* **Problem**:
Using the material that follows, say how many lines contain the string "xcount". Answer with a number only.
::::::::::
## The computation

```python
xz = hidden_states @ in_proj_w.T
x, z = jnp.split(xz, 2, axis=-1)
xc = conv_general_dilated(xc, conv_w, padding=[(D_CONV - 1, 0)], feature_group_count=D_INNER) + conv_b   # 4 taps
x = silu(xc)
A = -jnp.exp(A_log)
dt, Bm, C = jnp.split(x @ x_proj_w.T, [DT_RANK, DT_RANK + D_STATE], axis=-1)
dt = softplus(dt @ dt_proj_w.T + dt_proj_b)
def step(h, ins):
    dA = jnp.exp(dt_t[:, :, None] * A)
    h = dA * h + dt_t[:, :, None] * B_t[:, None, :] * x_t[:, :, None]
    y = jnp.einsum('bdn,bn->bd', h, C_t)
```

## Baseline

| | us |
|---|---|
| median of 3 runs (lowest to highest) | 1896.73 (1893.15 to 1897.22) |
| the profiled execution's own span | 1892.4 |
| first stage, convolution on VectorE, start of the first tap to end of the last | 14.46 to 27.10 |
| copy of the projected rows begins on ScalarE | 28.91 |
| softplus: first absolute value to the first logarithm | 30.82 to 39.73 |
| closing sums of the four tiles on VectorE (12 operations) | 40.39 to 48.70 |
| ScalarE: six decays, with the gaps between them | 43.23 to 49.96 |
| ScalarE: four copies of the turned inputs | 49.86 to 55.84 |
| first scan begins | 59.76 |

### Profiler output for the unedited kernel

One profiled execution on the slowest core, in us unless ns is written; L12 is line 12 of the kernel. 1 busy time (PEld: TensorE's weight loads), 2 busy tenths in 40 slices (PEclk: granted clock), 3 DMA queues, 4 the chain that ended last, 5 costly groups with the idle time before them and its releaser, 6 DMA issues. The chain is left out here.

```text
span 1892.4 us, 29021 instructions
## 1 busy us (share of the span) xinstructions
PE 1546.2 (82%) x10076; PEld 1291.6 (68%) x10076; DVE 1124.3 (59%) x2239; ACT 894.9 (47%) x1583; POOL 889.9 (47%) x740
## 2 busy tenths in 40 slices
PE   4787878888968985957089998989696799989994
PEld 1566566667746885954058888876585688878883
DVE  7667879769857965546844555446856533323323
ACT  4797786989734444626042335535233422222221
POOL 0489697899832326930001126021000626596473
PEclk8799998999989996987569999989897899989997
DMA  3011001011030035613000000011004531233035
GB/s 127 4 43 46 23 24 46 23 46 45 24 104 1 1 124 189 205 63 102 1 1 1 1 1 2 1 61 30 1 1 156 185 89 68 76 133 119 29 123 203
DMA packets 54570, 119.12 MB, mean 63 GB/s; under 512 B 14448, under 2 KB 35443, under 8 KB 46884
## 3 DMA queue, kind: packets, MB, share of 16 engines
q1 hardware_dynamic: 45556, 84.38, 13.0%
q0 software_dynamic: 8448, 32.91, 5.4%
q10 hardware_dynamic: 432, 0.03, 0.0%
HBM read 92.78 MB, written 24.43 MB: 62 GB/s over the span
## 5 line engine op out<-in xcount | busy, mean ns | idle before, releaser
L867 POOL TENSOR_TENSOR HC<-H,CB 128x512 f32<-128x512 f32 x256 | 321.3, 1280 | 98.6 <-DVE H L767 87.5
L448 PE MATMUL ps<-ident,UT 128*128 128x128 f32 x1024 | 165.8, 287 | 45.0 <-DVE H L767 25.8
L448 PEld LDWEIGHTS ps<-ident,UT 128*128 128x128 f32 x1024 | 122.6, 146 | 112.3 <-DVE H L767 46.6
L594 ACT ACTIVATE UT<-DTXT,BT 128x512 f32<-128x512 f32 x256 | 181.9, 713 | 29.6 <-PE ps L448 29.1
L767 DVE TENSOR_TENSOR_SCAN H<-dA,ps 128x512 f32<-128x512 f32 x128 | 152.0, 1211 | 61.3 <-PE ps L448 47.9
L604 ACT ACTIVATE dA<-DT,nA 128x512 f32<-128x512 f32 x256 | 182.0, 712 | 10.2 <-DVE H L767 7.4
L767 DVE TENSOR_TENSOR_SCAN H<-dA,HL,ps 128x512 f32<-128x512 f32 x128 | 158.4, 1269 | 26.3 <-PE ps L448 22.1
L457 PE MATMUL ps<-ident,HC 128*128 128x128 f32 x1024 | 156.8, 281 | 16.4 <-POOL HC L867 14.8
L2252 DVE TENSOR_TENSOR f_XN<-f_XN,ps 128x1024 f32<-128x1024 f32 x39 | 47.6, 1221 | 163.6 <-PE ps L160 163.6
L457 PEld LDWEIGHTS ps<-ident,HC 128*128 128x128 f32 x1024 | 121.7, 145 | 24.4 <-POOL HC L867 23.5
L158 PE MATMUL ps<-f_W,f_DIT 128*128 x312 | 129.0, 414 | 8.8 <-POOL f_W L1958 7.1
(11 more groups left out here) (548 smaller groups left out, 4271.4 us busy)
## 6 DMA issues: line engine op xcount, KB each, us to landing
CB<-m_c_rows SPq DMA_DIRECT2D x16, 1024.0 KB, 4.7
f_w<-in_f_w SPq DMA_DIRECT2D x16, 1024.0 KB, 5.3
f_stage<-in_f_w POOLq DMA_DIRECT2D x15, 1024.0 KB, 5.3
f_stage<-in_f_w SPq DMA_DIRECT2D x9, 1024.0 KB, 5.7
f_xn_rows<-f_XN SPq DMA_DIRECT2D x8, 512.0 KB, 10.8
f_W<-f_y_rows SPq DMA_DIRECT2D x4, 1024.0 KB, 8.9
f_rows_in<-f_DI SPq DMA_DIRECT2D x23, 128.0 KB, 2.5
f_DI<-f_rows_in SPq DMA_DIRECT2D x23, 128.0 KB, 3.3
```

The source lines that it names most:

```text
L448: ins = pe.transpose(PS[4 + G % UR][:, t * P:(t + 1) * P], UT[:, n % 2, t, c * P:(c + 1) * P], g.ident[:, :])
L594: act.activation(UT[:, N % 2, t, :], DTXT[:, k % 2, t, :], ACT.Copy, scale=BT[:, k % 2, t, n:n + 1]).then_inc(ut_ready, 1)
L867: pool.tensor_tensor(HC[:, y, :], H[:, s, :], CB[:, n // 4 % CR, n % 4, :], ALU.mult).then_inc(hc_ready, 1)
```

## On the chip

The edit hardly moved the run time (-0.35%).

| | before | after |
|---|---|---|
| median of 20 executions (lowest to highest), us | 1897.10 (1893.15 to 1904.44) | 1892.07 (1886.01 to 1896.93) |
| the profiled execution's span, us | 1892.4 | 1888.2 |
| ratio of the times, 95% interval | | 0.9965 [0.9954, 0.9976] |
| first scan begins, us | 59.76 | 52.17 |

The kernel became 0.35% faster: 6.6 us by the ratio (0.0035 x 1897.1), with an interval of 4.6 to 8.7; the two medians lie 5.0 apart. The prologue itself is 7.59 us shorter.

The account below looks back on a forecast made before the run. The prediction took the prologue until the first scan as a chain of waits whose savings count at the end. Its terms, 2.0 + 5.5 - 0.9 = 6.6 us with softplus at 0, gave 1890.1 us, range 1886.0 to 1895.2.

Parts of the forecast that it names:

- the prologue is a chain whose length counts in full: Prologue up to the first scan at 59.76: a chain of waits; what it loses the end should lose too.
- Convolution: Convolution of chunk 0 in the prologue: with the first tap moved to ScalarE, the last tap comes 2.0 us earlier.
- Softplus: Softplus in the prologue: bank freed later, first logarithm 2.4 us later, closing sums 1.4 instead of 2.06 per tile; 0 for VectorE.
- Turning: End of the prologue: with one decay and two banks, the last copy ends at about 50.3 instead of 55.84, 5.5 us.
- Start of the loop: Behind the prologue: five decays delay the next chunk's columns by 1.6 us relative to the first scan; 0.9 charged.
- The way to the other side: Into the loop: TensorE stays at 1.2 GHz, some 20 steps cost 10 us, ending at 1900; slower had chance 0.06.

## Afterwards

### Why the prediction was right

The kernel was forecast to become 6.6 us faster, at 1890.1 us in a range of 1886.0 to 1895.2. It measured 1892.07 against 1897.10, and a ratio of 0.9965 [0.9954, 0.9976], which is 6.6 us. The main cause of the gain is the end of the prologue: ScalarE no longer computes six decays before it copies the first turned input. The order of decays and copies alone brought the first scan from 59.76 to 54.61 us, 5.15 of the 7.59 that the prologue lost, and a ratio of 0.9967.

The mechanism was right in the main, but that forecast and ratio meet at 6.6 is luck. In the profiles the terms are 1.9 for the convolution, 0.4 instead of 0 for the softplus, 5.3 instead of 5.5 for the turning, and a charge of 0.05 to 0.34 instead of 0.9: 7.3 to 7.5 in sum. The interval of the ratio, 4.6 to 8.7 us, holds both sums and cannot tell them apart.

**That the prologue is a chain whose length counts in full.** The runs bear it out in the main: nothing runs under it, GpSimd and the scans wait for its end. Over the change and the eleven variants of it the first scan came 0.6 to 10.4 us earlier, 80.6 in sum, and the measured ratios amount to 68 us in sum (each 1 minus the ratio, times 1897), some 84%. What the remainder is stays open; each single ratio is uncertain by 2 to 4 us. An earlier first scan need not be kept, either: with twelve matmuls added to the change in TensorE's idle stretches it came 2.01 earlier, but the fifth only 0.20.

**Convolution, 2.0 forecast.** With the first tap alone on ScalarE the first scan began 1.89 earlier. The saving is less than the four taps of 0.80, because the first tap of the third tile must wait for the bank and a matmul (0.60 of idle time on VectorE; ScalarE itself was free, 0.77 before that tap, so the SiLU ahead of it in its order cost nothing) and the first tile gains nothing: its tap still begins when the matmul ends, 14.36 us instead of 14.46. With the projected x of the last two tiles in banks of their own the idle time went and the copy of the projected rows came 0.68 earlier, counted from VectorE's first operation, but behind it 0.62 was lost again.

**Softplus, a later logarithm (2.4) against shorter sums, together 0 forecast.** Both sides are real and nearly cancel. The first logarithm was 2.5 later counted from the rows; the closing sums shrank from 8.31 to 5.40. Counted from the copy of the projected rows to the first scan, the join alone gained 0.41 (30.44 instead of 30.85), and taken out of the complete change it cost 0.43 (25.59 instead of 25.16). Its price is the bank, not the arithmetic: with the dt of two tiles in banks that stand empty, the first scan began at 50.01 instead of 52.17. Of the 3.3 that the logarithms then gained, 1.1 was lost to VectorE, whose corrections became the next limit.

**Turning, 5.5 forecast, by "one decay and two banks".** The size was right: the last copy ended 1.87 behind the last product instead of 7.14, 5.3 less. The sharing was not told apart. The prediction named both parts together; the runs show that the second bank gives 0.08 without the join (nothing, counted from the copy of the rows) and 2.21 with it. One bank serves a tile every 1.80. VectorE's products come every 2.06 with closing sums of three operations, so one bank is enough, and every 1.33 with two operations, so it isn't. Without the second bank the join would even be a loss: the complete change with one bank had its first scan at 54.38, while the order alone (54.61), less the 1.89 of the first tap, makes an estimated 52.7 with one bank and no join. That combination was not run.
::::::::::
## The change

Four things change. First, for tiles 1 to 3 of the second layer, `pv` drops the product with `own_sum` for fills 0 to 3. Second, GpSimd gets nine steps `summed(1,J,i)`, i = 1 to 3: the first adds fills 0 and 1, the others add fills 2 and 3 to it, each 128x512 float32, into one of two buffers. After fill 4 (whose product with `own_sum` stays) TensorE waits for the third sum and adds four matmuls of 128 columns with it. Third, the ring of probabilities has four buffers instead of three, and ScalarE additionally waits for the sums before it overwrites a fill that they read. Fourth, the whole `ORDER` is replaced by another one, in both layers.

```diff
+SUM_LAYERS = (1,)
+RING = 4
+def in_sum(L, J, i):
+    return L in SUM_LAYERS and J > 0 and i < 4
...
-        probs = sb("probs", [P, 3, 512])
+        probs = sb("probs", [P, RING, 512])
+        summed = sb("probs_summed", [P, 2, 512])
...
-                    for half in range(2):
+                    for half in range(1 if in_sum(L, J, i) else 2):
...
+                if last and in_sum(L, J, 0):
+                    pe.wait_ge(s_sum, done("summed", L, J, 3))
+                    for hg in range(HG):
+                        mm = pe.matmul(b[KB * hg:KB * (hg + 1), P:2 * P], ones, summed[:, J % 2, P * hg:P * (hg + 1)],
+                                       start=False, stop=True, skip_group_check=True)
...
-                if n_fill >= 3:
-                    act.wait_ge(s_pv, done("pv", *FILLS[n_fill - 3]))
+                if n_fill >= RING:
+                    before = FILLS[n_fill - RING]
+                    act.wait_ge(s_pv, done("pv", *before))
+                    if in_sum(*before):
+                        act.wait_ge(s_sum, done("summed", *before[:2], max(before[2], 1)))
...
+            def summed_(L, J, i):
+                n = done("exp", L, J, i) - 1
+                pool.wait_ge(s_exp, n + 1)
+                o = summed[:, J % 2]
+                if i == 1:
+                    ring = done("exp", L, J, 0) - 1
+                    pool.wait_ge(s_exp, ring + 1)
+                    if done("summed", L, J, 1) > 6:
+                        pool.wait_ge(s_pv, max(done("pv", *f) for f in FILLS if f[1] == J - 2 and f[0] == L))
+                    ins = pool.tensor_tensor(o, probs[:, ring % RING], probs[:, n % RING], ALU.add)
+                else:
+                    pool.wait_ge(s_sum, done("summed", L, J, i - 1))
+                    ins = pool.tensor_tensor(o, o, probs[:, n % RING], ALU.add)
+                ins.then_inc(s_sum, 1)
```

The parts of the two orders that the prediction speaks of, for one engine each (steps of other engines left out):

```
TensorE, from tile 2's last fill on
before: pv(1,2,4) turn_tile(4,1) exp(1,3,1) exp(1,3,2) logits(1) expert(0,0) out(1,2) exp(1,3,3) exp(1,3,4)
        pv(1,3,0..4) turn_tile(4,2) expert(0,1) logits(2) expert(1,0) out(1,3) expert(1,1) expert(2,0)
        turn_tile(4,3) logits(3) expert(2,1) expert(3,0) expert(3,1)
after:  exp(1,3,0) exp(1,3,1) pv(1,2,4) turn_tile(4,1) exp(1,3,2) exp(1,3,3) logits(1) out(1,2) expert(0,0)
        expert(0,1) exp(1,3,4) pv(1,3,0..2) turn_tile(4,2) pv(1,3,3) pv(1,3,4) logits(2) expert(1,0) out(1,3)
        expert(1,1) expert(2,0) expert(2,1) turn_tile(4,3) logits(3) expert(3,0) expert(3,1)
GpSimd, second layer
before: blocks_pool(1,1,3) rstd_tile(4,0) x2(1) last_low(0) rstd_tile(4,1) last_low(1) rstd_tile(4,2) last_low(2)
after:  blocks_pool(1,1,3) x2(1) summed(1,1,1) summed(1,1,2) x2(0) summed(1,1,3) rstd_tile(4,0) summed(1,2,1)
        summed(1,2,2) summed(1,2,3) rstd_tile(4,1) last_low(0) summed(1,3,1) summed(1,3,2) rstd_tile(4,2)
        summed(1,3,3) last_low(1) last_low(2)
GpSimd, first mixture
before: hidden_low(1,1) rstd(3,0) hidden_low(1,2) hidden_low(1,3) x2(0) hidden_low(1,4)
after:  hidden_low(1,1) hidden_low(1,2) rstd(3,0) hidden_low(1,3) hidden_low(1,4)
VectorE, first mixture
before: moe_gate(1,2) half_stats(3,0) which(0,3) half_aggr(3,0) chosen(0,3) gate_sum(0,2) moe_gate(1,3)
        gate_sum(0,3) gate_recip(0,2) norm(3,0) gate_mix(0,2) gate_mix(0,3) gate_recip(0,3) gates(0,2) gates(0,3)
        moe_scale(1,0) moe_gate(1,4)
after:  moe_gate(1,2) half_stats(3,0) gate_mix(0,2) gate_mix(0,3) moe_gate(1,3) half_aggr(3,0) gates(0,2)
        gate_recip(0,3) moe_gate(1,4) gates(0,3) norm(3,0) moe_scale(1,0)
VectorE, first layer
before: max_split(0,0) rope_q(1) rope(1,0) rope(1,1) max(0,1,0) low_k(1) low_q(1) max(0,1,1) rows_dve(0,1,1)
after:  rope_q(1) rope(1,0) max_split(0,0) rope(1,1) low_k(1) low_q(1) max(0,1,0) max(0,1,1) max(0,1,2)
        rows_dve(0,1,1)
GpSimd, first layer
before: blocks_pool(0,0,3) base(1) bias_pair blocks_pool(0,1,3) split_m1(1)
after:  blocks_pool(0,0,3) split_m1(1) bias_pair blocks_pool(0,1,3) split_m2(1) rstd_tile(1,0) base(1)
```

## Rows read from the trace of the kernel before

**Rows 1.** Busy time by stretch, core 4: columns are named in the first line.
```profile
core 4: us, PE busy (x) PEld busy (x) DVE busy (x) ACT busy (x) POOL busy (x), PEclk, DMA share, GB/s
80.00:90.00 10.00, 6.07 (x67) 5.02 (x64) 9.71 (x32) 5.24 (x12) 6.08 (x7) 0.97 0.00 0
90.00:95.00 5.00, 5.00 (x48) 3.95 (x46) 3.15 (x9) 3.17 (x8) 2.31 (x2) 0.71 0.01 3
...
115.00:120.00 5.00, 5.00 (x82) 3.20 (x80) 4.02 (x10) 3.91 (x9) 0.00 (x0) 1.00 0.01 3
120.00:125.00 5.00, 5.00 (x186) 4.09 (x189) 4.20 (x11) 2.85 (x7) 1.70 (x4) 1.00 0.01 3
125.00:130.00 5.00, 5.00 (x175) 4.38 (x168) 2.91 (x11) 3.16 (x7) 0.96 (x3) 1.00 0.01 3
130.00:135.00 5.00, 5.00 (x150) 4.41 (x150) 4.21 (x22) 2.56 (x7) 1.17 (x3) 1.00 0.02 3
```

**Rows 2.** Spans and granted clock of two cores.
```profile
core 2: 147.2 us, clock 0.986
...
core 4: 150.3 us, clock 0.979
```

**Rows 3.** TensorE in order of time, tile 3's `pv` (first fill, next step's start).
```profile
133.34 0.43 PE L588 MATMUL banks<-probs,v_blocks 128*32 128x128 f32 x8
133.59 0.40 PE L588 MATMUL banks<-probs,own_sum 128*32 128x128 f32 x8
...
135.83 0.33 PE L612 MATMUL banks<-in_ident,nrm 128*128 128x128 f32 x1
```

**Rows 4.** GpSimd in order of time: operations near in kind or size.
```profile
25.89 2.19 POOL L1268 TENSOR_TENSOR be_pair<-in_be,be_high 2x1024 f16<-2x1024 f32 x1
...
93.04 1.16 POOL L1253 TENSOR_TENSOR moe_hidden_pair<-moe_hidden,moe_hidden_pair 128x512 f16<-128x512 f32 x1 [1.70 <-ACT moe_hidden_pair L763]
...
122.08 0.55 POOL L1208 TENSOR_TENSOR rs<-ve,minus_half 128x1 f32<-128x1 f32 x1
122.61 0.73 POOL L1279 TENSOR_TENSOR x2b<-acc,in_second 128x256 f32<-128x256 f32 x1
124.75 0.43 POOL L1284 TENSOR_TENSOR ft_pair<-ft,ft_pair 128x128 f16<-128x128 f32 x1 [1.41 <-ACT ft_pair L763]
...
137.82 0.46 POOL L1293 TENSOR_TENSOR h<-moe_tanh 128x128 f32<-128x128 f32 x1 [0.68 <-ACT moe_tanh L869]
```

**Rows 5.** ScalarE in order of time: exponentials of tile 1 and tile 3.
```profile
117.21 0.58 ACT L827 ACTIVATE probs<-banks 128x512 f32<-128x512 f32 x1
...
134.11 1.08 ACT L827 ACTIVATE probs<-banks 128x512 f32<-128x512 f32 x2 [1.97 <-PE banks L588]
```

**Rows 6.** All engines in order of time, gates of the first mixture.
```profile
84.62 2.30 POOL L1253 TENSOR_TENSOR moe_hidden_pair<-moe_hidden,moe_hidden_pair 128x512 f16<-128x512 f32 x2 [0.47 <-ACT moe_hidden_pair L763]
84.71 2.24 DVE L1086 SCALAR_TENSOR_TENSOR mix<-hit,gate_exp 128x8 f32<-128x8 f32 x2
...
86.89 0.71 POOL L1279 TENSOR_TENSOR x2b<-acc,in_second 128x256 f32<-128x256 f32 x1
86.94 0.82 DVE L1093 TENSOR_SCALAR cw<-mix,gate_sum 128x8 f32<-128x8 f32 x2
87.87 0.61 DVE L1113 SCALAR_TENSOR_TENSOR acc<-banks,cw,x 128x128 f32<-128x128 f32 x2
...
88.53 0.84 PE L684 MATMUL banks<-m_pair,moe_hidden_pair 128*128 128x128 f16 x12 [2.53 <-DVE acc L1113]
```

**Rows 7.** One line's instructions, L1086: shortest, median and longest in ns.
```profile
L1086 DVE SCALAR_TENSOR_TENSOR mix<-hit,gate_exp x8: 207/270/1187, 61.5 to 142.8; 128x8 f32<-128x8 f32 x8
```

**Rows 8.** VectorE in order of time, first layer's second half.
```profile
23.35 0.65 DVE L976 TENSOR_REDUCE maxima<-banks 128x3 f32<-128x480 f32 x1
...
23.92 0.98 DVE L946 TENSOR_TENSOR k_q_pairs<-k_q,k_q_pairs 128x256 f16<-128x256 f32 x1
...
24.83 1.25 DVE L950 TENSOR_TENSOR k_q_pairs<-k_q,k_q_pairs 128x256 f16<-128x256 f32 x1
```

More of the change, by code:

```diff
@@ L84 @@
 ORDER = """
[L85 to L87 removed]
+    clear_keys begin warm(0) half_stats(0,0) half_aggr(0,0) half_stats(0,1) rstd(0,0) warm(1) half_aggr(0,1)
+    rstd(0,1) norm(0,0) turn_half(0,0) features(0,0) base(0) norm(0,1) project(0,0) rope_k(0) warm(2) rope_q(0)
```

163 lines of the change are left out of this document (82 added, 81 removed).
::::::::::
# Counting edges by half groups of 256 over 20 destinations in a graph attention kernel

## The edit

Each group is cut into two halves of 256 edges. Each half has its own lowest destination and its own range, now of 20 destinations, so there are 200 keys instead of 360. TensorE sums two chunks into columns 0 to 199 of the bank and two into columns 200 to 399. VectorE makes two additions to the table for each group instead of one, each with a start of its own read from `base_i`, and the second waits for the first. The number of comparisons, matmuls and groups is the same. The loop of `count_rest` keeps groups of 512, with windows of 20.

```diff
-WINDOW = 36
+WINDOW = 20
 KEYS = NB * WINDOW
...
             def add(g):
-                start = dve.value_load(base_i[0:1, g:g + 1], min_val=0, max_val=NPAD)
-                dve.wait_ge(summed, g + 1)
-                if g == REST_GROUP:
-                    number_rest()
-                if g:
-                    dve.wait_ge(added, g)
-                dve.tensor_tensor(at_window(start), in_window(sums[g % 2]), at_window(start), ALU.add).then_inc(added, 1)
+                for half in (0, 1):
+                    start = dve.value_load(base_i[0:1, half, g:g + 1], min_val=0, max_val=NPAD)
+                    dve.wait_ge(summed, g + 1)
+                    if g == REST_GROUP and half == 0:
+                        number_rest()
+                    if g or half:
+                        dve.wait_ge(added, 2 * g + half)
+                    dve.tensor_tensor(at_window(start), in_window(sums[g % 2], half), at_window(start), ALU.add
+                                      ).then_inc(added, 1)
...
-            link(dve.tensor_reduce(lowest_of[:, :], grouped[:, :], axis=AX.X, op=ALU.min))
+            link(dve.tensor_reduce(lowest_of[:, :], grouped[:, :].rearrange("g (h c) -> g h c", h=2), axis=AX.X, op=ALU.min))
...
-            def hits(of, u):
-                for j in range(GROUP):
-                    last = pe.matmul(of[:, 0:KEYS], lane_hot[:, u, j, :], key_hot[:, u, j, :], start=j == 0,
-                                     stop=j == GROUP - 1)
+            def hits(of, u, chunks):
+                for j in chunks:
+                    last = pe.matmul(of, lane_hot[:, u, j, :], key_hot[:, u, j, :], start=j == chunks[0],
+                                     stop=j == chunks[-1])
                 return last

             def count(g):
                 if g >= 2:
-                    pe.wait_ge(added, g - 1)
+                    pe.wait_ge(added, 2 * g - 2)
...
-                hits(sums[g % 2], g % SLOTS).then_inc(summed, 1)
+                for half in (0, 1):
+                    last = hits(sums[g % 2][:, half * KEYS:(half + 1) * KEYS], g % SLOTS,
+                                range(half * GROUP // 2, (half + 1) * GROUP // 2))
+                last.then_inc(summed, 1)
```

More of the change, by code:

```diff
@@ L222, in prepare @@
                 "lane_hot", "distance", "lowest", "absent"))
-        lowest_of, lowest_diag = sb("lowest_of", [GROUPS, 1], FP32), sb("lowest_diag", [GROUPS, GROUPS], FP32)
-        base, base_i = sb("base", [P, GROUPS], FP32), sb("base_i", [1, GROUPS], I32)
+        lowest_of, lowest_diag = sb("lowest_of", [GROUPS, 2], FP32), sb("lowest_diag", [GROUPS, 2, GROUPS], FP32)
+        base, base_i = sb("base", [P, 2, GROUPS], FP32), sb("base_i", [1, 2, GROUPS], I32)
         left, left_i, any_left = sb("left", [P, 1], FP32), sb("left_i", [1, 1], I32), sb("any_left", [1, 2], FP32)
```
::::::::::
* **Answer space**:
2